Length of Generator Output

Length of generator output

There isn't one because you can't do it in the general case - what if you have a lazy infinite generator? For example:

def fib():
    a, b = 0, 1
    while True:
        a, b = b, a + b
        yield a

This never terminates but will generate the Fibonacci numbers. You can get as many Fibonacci numbers as you want by calling next().

If you really need to know the number of items there are, then you can't iterate through them linearly one time anyway, so just use a different data structure such as a regular list.

How to len(generator())

Generators have no length, they aren't collections after all.

Generators are functions with a internal state (and fancy syntax). You can repeatedly call them to get a sequence of values, so you can use them in loop. But they don't contain any elements, so asking for the length of a generator is like asking for the length of a function.

if functions in Python are objects, couldn't I assign the length to a
variable of this object that would be accessible to the new generator?

Functions are objects, but you cannot assign new attributes to them.

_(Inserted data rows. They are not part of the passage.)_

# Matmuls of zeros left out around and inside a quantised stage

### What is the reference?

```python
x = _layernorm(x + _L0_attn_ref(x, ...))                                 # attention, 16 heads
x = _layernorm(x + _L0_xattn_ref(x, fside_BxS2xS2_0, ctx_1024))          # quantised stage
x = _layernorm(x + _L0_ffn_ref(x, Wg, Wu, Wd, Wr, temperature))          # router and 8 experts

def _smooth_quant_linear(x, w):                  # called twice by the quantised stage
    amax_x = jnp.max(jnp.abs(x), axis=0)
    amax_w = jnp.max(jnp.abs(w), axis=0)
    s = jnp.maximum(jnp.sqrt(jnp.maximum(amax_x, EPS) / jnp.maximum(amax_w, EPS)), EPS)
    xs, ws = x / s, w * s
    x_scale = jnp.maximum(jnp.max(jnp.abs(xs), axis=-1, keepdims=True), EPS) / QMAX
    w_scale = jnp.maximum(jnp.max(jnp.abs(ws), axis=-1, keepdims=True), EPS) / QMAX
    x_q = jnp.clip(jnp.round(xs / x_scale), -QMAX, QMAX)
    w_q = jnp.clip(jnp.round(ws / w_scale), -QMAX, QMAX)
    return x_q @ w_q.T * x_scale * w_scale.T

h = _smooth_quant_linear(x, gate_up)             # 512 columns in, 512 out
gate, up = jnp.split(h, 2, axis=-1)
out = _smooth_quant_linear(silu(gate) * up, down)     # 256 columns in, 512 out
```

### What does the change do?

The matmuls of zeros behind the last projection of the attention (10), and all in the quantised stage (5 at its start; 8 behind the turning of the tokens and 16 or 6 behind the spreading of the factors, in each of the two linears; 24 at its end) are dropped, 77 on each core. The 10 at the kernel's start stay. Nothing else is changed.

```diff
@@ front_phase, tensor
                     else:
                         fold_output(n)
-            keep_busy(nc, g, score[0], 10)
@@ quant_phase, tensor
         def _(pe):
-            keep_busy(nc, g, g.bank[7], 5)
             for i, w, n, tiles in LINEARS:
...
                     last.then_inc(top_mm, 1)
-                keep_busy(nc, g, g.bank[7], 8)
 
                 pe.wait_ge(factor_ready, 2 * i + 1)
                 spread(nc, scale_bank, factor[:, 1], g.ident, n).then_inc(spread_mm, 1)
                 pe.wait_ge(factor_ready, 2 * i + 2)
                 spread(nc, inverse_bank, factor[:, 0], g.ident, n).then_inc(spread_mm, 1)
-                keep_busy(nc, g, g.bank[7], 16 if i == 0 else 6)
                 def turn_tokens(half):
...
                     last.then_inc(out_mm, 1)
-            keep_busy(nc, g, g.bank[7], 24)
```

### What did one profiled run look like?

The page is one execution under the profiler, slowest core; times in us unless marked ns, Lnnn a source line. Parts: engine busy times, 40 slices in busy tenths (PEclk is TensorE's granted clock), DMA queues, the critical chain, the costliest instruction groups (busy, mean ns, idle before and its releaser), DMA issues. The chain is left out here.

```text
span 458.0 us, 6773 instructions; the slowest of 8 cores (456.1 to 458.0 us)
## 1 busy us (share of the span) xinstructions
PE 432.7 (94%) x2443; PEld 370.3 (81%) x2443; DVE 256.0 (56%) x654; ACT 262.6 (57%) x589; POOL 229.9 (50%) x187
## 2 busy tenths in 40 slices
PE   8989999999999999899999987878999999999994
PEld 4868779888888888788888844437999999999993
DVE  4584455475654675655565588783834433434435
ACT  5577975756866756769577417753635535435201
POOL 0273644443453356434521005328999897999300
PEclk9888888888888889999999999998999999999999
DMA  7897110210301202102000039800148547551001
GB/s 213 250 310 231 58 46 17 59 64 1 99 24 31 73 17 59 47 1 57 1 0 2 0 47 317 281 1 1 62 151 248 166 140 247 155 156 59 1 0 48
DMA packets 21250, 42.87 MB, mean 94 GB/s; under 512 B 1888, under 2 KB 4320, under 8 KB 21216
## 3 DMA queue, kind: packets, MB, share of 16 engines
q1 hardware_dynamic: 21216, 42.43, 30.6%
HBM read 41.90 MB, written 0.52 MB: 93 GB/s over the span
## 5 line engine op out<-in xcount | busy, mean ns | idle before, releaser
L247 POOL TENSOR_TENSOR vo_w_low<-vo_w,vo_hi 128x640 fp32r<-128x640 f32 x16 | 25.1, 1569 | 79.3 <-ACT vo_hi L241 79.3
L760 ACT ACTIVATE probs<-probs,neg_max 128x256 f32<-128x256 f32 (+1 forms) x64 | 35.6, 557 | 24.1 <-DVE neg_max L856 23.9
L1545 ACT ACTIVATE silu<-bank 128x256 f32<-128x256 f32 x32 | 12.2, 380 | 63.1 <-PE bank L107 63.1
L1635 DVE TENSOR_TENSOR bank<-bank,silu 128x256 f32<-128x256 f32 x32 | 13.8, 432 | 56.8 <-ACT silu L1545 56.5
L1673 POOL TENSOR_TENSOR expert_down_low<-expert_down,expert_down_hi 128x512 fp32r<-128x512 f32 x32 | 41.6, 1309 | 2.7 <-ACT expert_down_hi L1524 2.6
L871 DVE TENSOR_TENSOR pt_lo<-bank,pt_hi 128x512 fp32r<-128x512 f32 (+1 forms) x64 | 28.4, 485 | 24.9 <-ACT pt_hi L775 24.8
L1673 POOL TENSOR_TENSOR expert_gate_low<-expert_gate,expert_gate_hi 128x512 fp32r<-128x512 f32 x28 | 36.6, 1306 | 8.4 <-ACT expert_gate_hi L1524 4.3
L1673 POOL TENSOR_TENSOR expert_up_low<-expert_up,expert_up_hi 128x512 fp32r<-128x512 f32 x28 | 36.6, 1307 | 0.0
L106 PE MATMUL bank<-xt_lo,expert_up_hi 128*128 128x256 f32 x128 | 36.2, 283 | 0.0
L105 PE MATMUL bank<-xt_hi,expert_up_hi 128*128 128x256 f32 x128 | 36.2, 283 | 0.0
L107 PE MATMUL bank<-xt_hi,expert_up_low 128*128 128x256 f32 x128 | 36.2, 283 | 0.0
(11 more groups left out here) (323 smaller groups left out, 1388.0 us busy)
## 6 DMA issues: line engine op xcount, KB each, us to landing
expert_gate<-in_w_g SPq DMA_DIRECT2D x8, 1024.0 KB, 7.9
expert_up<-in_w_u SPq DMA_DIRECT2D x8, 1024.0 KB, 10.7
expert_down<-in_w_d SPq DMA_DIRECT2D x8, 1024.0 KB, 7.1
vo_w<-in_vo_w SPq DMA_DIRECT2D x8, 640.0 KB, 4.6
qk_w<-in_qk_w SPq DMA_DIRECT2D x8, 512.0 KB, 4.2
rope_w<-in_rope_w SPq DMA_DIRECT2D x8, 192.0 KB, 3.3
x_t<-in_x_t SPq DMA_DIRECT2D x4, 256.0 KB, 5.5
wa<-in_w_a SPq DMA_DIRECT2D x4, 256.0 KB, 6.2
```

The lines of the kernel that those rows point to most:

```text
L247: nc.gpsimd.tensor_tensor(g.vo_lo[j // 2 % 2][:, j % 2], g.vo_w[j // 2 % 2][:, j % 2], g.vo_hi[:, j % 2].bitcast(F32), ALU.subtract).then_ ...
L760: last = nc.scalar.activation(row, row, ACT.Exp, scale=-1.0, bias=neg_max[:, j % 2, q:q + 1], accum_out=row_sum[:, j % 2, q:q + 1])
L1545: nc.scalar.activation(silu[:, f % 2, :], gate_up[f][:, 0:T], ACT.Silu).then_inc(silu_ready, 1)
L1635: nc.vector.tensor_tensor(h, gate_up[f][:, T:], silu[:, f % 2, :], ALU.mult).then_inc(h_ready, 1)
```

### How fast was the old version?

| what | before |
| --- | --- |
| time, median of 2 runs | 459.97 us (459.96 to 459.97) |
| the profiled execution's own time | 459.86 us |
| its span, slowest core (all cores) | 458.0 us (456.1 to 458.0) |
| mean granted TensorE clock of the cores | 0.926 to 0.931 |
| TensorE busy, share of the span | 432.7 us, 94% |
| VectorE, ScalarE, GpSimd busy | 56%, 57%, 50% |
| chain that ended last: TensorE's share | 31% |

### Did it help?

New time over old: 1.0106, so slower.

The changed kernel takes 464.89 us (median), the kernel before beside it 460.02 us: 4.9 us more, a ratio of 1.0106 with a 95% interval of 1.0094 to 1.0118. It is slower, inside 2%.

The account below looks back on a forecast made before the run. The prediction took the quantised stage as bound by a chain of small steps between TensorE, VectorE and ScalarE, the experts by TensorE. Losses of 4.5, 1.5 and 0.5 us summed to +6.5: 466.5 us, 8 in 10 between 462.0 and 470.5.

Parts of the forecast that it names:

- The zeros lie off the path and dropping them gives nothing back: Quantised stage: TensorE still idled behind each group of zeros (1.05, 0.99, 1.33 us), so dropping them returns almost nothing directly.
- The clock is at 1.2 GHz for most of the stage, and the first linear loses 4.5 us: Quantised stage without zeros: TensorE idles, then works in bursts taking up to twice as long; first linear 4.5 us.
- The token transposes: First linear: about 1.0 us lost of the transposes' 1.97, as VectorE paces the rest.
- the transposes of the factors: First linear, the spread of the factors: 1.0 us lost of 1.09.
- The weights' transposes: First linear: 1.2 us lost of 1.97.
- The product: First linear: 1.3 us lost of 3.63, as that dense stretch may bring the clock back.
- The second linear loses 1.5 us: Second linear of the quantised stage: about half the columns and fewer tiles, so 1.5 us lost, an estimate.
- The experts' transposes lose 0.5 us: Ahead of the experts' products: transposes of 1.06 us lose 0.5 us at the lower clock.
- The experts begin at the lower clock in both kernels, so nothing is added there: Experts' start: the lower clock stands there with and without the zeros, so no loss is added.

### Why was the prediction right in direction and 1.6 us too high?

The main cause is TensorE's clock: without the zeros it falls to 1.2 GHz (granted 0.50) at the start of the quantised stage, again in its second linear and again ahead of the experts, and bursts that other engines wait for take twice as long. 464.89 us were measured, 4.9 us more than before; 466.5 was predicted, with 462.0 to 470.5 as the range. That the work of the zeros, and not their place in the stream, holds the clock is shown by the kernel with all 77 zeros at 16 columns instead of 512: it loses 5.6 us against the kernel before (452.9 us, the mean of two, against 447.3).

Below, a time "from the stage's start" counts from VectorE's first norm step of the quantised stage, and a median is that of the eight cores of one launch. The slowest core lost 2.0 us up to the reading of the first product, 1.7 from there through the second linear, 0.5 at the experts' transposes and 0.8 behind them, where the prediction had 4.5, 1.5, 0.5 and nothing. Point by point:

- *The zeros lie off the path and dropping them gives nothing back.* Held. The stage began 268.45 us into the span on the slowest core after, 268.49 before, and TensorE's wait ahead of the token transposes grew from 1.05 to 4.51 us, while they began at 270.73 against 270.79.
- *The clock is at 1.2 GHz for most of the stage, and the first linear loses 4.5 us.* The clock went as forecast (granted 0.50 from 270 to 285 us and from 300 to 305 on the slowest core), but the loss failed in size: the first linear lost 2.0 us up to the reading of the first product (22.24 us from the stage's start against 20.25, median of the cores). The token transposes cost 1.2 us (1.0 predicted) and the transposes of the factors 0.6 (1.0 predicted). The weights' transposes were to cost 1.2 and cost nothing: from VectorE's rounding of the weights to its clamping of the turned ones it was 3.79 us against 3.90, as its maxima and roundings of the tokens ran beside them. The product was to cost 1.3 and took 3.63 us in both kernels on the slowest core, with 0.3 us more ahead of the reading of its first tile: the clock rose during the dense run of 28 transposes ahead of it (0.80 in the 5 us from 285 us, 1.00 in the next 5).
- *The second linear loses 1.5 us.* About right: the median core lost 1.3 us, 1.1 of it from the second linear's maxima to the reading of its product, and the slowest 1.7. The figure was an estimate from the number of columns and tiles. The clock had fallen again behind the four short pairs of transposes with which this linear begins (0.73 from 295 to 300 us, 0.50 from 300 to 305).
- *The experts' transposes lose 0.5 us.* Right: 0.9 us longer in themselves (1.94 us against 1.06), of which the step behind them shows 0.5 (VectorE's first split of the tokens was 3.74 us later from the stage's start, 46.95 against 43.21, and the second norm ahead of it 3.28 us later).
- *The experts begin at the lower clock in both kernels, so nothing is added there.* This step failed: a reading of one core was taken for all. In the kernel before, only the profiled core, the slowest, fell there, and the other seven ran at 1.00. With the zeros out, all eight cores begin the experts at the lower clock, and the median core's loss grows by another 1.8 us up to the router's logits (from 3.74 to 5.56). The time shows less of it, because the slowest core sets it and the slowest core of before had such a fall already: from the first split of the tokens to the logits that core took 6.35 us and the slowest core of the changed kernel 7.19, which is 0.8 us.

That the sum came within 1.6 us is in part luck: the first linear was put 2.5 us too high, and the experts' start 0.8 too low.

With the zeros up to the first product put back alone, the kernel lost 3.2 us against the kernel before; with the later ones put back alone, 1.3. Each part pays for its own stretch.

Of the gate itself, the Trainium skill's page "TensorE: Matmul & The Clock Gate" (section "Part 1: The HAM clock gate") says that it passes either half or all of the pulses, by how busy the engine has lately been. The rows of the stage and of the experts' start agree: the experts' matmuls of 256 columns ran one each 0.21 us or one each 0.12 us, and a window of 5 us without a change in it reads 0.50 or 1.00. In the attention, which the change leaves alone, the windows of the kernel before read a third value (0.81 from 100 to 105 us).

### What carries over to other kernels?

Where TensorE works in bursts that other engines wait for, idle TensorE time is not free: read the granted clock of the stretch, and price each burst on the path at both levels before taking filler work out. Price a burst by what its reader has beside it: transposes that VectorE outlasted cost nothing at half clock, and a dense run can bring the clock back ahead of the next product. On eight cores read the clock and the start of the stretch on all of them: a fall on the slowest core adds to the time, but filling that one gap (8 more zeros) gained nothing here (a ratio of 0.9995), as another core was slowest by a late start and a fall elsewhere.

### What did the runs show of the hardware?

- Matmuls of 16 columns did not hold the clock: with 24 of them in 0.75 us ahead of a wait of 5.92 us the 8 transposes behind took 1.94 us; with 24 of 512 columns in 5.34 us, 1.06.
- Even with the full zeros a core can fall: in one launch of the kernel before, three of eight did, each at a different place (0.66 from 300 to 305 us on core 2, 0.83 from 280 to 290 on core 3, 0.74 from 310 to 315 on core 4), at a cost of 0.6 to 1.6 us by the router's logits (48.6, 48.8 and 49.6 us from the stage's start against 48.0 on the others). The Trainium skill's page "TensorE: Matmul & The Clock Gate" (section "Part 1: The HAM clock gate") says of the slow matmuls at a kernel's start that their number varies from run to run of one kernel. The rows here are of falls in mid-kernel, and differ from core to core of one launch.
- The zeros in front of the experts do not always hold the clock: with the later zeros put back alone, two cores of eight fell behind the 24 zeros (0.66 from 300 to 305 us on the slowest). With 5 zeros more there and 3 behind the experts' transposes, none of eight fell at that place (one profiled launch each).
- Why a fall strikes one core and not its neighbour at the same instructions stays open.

The reason is probably to keep such a basic object as efficient as possible.

You can however simply return (generator, length) pairs from your functions or wrap the generator in a simple object like this:

class GeneratorLen(object):
    def __init__(self, gen, length):
        self.gen = gen
        self.length = length

    def __len__(self): 
        return self.length

    def __iter__(self):
        return self.gen

g = some_generator()
h = GeneratorLen(g, 1)
print len(h), list(h)

What's the shortest way to count the number of items in a generator/iterator?

Calls to itertools.imap() in Python 2 or map() in Python 3 can be replaced by equivalent generator expressions:

sum(1 for dummy in it)

This also uses a lazy generator, so it avoids materializing a full list of all iterator elements in memory.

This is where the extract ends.